There is a widespread assumption in the AI discourse — sometimes spoken, usually implied — that the path to greater intelligence is the path to greater power consumption. Build bigger data centers. Burn more electricity. Elon Musk floats the idea of putting compute infrastructure in space because we are running out of power on Earth. And maybe he is right that we need more power. He does own a rocket company, so he might have a secondary motive for recommending that we launch things into orbit, but set that aside.
The brain suggests a different lesson. The brain did not become the most extraordinary information-processing system in the known universe by consuming more energy. It did it by developing better protocols. Better codes. Better languages — spoken in the electrochemical grammar that evolution spent half a billion years refining. Theta burst is not a more powerful pulse than ten hertz. It is a smarter pulse. D-cycloserine does not hammer the synapse open. It holds the door ajar. The brain’s genius is not power. It is protocol.
And so the question that haunts me — as a psychiatrist, as a technologist, as someone who stares at the intersection of silicon and synapse every working day — is this: What else are we getting wrong? What other ten-hertz assumptions are baked into our treatments, our models, our machines? How many more ten-fold improvements are sitting there, waiting for us to stop shouting and start listening to how the system actually speaks?

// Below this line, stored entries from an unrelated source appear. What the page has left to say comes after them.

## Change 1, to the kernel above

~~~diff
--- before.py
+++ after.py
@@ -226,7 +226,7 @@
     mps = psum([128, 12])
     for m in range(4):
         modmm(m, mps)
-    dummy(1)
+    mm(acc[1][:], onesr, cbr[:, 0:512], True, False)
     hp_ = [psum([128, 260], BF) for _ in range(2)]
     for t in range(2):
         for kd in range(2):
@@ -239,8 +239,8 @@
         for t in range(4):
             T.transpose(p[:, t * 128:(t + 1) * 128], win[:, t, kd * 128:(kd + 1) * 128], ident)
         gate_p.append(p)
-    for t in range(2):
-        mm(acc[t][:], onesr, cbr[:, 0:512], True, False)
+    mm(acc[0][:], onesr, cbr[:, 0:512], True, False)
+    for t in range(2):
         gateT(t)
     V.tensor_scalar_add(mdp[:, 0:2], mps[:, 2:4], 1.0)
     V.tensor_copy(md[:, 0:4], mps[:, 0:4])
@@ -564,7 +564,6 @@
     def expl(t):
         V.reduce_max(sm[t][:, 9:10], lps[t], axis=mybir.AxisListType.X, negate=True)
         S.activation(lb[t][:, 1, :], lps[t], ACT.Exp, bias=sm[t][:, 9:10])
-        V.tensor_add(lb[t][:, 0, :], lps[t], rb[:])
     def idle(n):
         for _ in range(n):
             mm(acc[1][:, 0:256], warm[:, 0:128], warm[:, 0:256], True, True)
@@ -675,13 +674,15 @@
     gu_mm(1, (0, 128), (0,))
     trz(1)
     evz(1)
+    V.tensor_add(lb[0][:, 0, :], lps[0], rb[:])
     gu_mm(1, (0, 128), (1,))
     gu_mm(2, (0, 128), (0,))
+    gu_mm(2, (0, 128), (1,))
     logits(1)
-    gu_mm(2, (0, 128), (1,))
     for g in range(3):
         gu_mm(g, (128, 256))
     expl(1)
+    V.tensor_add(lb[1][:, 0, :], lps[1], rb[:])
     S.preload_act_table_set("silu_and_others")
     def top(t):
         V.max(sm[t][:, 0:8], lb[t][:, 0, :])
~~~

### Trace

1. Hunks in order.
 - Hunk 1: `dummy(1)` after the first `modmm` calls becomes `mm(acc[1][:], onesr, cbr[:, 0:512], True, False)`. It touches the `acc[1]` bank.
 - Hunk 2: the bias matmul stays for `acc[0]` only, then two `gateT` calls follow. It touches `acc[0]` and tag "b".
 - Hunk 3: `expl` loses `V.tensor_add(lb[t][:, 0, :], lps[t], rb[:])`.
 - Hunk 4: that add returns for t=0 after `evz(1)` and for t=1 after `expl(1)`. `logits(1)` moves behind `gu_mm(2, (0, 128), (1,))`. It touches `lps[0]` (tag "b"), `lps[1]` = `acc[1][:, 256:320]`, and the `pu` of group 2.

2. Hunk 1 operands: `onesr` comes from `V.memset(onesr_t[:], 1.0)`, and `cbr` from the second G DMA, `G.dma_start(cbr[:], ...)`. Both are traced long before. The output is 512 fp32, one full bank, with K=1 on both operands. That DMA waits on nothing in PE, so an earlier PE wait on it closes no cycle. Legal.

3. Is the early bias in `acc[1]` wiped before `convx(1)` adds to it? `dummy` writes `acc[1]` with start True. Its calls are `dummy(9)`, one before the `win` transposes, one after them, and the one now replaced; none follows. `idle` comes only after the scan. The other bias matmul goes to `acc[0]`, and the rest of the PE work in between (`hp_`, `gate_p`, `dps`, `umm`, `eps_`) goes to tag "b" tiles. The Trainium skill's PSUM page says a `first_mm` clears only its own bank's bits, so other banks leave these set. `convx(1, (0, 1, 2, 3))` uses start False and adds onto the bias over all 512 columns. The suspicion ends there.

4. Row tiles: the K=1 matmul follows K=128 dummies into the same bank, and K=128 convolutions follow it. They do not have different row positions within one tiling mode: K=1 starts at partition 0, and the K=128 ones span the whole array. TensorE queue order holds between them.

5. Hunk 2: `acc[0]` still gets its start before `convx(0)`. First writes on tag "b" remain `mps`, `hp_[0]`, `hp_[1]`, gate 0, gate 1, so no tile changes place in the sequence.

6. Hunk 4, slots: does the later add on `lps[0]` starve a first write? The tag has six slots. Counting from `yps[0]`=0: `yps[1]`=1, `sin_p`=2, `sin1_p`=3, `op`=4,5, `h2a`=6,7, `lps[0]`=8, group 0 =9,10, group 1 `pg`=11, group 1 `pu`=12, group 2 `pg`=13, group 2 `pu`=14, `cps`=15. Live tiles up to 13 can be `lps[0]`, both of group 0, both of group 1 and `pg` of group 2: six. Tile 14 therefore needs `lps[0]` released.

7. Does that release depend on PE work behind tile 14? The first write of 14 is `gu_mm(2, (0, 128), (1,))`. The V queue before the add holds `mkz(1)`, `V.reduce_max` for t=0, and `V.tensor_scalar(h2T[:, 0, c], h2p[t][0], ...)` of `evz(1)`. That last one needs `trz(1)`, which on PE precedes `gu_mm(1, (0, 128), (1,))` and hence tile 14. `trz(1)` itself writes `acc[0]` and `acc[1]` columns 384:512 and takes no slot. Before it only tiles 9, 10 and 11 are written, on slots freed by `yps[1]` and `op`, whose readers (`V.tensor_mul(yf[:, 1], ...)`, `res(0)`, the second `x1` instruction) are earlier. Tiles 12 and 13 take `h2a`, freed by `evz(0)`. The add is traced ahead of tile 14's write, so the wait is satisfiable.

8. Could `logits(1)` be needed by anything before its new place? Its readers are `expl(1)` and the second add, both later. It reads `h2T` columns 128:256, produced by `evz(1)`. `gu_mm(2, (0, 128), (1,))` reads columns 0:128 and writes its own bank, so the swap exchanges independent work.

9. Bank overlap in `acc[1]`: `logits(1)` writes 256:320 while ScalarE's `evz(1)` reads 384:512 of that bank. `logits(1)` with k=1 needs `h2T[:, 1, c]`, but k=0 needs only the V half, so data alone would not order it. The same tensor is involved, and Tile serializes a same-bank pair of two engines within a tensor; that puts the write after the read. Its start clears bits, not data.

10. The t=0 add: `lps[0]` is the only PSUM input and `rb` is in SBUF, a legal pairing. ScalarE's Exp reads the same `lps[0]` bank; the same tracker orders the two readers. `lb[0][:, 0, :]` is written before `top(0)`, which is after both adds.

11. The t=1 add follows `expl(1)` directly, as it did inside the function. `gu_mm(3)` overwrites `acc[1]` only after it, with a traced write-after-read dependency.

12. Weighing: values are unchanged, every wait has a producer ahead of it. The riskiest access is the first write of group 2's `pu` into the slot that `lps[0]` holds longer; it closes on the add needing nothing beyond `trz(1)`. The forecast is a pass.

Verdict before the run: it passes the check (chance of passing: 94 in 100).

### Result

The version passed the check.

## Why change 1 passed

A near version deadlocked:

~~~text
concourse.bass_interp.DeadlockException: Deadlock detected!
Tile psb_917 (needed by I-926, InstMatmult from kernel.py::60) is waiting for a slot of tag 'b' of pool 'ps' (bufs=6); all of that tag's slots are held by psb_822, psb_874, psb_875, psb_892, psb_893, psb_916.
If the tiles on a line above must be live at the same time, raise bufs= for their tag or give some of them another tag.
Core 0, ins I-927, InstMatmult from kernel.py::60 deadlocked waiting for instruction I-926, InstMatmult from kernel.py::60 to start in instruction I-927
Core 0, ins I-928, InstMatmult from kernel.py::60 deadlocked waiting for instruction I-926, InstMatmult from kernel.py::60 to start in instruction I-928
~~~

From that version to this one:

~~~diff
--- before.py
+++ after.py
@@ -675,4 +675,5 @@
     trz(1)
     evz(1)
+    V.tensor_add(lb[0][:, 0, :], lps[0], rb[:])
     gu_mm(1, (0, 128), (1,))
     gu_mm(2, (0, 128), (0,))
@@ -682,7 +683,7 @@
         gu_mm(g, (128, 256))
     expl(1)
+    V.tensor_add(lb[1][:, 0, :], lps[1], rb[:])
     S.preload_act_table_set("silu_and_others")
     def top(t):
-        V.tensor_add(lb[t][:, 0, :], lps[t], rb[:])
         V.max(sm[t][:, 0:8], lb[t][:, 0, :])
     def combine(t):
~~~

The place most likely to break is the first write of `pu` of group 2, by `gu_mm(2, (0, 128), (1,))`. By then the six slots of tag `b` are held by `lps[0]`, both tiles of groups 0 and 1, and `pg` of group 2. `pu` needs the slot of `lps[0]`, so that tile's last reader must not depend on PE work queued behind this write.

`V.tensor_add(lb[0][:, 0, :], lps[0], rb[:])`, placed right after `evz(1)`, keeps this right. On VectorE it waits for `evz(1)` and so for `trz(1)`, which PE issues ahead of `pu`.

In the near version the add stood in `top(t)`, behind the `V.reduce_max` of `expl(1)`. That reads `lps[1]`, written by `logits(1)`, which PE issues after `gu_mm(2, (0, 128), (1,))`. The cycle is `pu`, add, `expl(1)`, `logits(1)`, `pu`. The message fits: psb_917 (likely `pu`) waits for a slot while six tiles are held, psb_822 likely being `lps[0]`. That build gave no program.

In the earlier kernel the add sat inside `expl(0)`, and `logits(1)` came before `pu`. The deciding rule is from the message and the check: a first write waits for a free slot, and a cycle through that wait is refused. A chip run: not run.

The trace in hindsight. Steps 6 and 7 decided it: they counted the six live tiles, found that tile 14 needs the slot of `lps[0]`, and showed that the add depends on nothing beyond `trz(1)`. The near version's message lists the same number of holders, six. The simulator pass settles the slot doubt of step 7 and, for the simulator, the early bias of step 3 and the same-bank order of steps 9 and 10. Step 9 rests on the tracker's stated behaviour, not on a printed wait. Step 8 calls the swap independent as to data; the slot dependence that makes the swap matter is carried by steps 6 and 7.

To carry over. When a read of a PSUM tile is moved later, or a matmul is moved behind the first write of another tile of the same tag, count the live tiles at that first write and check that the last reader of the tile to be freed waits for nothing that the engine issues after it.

I do not know the answer. But I know where to look. The most efficient computer ever built is right here, drawing its fifteen-to-twenty watts, running its ancient and extraordinary code. We have barely begun to learn its language. And every time we learn a word, the gains are not incremental — they are transformative.
The data centers will get bigger. The capex will keep climbing. But somewhere in those three pounds of wet tissue, there is a protocol we have not yet discovered — a frequency, a pattern, a chemical whisper — that will make everything we are doing now look like shouting into the dark at ten hertz.
We just have to learn how to listen.